Readtimes.id– Cuaca ekstrim yang melanda sejumlah wilayah di Indonesia termasuk Sulawesi Selatan, belakangan dikeluhkan oleh petani sayur dan buah.
Di Kabupaten Barru misalnya, tepatnya di Desa Ajakkang Dusun Minangato, Hasmi Roslan (44) petani melon mengeluhkan cuaca ekstrim karena membuat pertumbuhan buah melon melambat.
“Iya kalau begini kan jadi lambat pertumbuhan melonnya. Kalau cuaca normal melon itu biasanya sudah bisa jadi (panen) 60 sampai 65 hari, kalau begini bisa 70 sampai 80 hari” ucapnya pada Readtimes.
Hal ini membuat hasil panennya bisa kurang hingga 40 persen dari biasanya. Selain itu, menurutnya dengan cuaca ekstrim seperti ini jumlah konsumsi obat-obatan pembasmi hama maupun jamur pada melon juga meningkat karena melon rentan penyakit.
“Kalau cuaca seperti ini jumlah obat-obatan yang kita gunakan juga banyak. Jadi sebenarnya kalau mau dibilang rugi mungkin lebih ke ini ya, konsumsi obat-obatan tanamanan ini yang jadi lebih dari biasanya. Apalagi obat-obatan begini kan tidak murah juga,” tambahnya.
Hal yang sama juga dikeluhkan oleh Armansyah (35), petani kentang di Desa Erelembang Kabupaten Gowa.
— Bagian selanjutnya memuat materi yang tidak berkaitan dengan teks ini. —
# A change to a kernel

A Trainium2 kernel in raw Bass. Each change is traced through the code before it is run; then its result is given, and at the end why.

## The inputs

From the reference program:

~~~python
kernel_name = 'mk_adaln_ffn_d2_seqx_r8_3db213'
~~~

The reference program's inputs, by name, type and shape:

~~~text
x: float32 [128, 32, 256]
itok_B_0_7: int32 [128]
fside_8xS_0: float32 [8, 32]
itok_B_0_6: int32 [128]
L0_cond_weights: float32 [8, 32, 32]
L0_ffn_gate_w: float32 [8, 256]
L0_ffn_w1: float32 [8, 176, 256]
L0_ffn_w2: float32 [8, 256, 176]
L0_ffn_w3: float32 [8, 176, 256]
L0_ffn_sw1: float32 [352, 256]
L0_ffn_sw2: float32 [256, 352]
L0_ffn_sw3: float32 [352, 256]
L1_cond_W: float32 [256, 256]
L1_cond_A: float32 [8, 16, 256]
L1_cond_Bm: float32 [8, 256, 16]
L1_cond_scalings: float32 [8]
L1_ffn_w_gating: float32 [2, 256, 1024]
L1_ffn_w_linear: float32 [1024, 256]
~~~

Dirinya mengatakan terpaksa tidak bisa menanam karena angin kencang yang terjadi belakangan ini.
“Iya kalau cuaca begini kami tidak berani tanam karena anginnya kencang sekali. Jadi kalau ada petani yang berani tanam ya pasrah saja sudah bakal gagal panen pasti,” ujar Arman.
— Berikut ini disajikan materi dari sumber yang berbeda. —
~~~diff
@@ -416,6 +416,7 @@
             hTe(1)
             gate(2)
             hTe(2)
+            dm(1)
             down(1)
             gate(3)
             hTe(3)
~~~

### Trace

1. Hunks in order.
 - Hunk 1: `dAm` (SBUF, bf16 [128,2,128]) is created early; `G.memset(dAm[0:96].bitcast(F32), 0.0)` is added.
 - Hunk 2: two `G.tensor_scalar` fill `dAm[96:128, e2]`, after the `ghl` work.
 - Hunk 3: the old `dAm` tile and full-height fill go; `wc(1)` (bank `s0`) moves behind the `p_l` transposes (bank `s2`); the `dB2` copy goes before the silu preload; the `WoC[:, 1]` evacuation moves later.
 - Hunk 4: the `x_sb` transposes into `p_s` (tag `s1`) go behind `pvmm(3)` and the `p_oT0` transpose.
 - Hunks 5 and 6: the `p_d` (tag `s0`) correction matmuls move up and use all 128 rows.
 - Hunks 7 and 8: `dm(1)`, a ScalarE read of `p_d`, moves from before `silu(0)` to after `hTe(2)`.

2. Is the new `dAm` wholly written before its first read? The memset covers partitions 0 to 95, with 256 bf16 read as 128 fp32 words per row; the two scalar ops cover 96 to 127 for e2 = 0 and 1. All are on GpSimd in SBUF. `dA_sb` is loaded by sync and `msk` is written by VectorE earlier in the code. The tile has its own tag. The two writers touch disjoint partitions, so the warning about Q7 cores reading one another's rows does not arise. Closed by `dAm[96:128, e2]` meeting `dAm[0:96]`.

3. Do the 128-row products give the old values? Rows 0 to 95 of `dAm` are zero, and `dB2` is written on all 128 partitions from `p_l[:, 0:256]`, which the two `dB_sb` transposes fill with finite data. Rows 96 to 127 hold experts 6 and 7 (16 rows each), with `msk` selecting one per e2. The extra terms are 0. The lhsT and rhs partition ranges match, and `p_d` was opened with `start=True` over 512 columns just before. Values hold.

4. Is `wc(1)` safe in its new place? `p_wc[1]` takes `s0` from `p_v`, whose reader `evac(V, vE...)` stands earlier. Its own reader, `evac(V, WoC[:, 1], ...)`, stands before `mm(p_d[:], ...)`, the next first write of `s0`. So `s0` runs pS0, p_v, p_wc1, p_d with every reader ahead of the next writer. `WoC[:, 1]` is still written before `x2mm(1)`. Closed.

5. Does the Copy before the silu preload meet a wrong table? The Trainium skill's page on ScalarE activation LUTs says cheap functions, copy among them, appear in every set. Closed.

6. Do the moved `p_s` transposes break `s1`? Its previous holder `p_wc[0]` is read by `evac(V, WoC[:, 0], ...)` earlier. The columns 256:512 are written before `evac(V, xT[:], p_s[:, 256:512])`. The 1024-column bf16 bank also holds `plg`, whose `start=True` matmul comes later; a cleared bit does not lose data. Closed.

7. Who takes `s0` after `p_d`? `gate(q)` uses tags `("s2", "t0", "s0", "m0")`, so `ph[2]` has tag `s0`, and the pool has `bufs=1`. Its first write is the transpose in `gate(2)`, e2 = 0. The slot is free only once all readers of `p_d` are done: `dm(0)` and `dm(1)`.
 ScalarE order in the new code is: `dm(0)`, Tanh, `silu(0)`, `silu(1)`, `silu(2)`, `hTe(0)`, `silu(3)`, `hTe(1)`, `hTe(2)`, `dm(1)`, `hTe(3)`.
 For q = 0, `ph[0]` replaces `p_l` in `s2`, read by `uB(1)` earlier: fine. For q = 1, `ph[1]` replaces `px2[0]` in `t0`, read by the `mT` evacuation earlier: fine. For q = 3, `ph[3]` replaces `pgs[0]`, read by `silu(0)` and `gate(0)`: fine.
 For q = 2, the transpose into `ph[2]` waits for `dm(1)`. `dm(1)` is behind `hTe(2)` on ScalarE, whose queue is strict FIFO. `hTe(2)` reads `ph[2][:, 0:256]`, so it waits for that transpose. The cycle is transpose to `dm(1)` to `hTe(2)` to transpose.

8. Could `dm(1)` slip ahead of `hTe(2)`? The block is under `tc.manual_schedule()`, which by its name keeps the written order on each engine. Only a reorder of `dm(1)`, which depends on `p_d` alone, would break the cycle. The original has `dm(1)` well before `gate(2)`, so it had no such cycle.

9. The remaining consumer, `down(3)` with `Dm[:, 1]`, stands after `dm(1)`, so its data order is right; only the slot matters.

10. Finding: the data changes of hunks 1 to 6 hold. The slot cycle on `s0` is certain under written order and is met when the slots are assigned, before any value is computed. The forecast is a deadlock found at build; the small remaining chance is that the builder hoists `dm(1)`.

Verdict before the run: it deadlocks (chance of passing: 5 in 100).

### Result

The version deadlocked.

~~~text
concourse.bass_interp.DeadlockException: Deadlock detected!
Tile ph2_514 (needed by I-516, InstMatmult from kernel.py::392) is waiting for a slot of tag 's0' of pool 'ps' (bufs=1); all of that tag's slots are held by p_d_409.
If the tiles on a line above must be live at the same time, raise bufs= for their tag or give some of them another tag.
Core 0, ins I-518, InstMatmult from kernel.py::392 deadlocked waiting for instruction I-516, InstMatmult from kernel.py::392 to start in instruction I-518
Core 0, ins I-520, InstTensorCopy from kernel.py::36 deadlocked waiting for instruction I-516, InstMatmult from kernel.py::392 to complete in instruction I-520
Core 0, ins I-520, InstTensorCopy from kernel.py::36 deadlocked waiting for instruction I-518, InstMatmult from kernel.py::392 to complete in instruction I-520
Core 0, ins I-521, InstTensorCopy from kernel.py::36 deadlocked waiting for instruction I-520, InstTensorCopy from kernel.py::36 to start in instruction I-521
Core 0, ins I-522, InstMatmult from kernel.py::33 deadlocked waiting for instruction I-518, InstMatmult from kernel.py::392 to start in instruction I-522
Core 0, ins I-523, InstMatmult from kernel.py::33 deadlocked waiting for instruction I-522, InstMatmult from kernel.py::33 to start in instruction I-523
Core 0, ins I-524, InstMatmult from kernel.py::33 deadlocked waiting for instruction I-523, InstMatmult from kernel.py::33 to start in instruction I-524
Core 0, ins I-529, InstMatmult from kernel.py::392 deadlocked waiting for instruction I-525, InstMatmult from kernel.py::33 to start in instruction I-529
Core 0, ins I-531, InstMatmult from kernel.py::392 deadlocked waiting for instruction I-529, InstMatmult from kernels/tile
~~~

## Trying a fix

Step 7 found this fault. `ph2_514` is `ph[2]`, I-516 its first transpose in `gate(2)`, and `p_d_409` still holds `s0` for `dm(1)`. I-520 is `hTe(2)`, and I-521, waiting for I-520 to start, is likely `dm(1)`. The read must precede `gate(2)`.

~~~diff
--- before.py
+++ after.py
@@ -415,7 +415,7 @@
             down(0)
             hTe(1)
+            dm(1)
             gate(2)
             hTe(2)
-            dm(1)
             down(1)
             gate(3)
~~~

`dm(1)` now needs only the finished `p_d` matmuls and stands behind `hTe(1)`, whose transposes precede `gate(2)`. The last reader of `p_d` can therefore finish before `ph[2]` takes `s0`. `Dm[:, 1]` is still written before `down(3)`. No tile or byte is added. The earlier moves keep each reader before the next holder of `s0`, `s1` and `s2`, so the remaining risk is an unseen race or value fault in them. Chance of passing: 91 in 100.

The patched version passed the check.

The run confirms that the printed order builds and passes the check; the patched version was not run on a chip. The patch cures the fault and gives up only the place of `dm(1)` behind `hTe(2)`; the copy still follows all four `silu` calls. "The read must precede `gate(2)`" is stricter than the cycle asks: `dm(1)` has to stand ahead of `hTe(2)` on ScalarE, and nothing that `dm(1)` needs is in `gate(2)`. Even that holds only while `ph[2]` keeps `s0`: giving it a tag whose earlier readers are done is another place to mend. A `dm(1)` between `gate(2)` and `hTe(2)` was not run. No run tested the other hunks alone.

Penundaan tanam seperti ini, menurut Arman, juga akan berpengaruh pada bibit. Kualitas bibit kentang akan menurun lantaran telah siap tanam namun proses penanamannya tertunda. Pada akhirnya kentang yang ditanam akan rentan terserang penyakit.
“Kalau lama ya akan berpengaruh pada ini ketahanan bibit itu jadi rentan kena penyakit kan,” tambahnya.
Arman menambahkan, hujan yang terus menerus dapat menurunkan hasil panen petani sayur hingga 50 persen dan membuat petani terancam tidak kembali modal.
“Apalagi kalau seperti kentang itu kan bibitnya mahal ya. Jadi kadang kalau tanamnya banyak, di bibit saja kita bisa habis sampai Rp20 juta, itu di luar pupuk kandangnya, fungisidanya dan insektisidanya,” ujar Arman.
Sama seperti Hasmi, Arman juga mengaku bila cuaca ekstrim seperti ini para petani banyak meningkatkan konsumsi fungisida karena tanaman rentan terserang jamur.
Harga fungisida, insektisida dan pupuk yang tidak murah juga menjadi keluhan tersendiri di cuaca ekstrim seperti sekarang . Baik Hasmi maupun Arman berharap adanya bantuan uluran tangan dari pemerintah terkait subsidi pupuk.
“Karena terus terang bantuan-bantuan pupuk itu tidak semua dapat setelah ada kebijakan kartu-kartu tani itu. Pendataannya diperbaiki lagi lah supaya tepat sasaran,” pungkas Arman.
Cuaca ekstrim pada kenyataannya memang tak hanya berimplikasi pada kejadian bencana alam. Yeli Servina dalam jurnal Litbang Pertanian (2019) menyebutkan bahwa peningkatan suhu udara dapat mempengaruhi tanaman sayuran. Selain bentuk, suhu juga dapat memengaruhi kandungan gula, asam organik, dan kadar aktioksidan dalam sayuran.
Begitu pula dengan intensitas curah hujan, dalam laporan Direktorat Perlindungan Hortikultura (2015) menyatakan perubahan intensitas curah hujan memicu ledakan hama dan penyakit pada tanaman sayuran dan buah.
Sehingga, fenomena cuaca ekstrim sudah seharusnya menjadi perhatian khusus, bila melihat dampaknya yang begitu luas untuk keberlangsungan hidup manusia.